Even more confusing; Barratt - being Barratt - also offer the houses in 'move-in condition'; decorated and furnished in the prevailing 'contemporary moderne' aspirational style. You know the look; like a chavvy motel room or mid-market themed restaurant in an out-of-town shopping mall. Why the contemporary interior when the exterior looks so "traditional"? Who does this appeal to? And why? 
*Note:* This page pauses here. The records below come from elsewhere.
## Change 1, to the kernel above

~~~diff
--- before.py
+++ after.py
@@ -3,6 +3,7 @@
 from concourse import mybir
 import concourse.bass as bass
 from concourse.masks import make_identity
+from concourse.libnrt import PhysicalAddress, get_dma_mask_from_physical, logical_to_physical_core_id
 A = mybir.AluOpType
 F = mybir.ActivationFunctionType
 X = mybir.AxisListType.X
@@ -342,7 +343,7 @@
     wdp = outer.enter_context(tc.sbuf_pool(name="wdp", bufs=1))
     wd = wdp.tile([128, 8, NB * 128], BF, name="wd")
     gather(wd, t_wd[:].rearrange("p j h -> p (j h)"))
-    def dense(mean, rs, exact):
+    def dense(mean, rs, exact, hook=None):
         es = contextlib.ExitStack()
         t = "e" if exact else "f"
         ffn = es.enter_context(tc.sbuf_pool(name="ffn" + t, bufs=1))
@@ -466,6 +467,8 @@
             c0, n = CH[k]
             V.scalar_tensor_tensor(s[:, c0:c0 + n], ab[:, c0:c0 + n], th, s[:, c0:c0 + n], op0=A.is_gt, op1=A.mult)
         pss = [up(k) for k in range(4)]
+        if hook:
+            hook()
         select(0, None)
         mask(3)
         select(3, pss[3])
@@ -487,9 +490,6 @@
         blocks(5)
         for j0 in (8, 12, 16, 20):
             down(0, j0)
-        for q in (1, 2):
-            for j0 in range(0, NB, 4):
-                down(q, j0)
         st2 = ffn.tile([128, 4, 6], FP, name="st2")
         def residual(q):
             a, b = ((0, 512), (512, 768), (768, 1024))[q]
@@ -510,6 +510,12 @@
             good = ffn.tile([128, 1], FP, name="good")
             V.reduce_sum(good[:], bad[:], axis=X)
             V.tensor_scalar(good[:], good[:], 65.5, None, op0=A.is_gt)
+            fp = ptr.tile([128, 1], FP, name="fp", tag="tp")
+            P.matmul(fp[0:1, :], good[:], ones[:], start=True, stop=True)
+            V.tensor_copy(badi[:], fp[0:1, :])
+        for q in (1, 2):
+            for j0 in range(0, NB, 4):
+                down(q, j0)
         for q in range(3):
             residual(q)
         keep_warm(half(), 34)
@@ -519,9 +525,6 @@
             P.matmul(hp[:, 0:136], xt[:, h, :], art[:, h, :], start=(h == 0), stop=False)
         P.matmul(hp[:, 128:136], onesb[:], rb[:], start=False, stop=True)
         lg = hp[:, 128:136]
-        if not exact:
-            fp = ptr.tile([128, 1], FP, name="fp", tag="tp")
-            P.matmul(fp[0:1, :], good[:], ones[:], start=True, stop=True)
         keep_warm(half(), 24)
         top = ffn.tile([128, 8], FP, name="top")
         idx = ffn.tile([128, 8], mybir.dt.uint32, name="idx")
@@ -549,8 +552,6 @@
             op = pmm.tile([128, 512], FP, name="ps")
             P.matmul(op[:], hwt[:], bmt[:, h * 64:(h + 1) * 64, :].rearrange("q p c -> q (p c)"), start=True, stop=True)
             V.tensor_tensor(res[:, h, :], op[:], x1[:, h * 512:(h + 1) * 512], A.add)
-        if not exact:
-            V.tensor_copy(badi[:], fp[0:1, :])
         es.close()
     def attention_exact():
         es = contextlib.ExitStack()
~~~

My grandmother, god rest her soul, used to live in one of the 1960's skyscrapers at Stockethill. An ultra-modern flat in an ultra-modern building, which she filled with frills and lace and anti-macassers and chintz and paisley and velvet and Victoriana. Even as a child, I noticed that this juxtaposition provoked an odd feeling which I now know to be called cognitive dissonance. What's going on now at Willowburn (and elsewhere) is like an opposite or inverse of this. My grandmother was an old woman, surrounding herself with the familiar possessions and artifacts which had followed her through all the various homes of her life. The people who will move into the Willowburn houses will doubtless be modern people living modern lives with modern jobs. They will, perforce, have all new cars and possessions and artifacts - the latest available on the upgrade cycle we're sure. Yet they will chose to live in a suburban simulacrum of a rural residence once occupied by people who led a bucolic way of life which is now long gone. And even then they will likely make the interior of that residence look like that which would be better fitted to an ultra-modern urban apartment.

Pretense upon pastiche, imitation upon hyperreality.

Our heads are spinning.

2 comments:

Paul Taylor said...

Truth is, even if those people moved into a genuine 'traditionally built' house, they would probably gut the interior and transform it into the same ultra-modern home. So the cognitive dissonance is a given, one might almost say. Is it an improvement to waste a genuinely traditional building for such an exercise? Conversely, even if the exteriors matched the interiors, that would tick only one box (your craving for 'integrity'), and that only temporarily until the next interior decoration fad comes along - which could well be faux Victoriana all over again...

Key Stakeholder said...

Hiya Paul, you've put your finger on the paradox. I think this little quote from Wikipedia touches beautifully on the issues...


Hyperreality is significant as a paradigm to explain current cultural conditions. Consumerism, because of its reliance on sign exchange value (e.g. brand X shows that one is fashionable, car Y indicates one's wealth), could be seen as a contributing factor in the creation of hyperreality or the hyperreal condition. Hyperreality tricks consciousness into detaching from any real emotional engagement, instead opting for artificial simulation, and endless reproductions of fundamentally empty appearance. Essentially, fulfillment or happiness is found through simulation and imitation of a transient simulacrum of reality, rather than any interaction with any "real" reality.


If you're interested, I'd recommend Umberto Eco's "Travels in Hyperreality". I'll be discussing hyperreality in an Aberdonian context a lot more in the future, so keep coming back...

Truth is, we're not obsessive enough to really care whether exteriors match interiors or vice versa (my own taste is chaotically eclectic). We're just freaked out by the fact that the new-build homes don't match the 21st century itself. We can't really work out *why*, notwithstanding the treatise on hyperreality quoted above. It's a paradox which goes to the heart of the Aberdonian condition.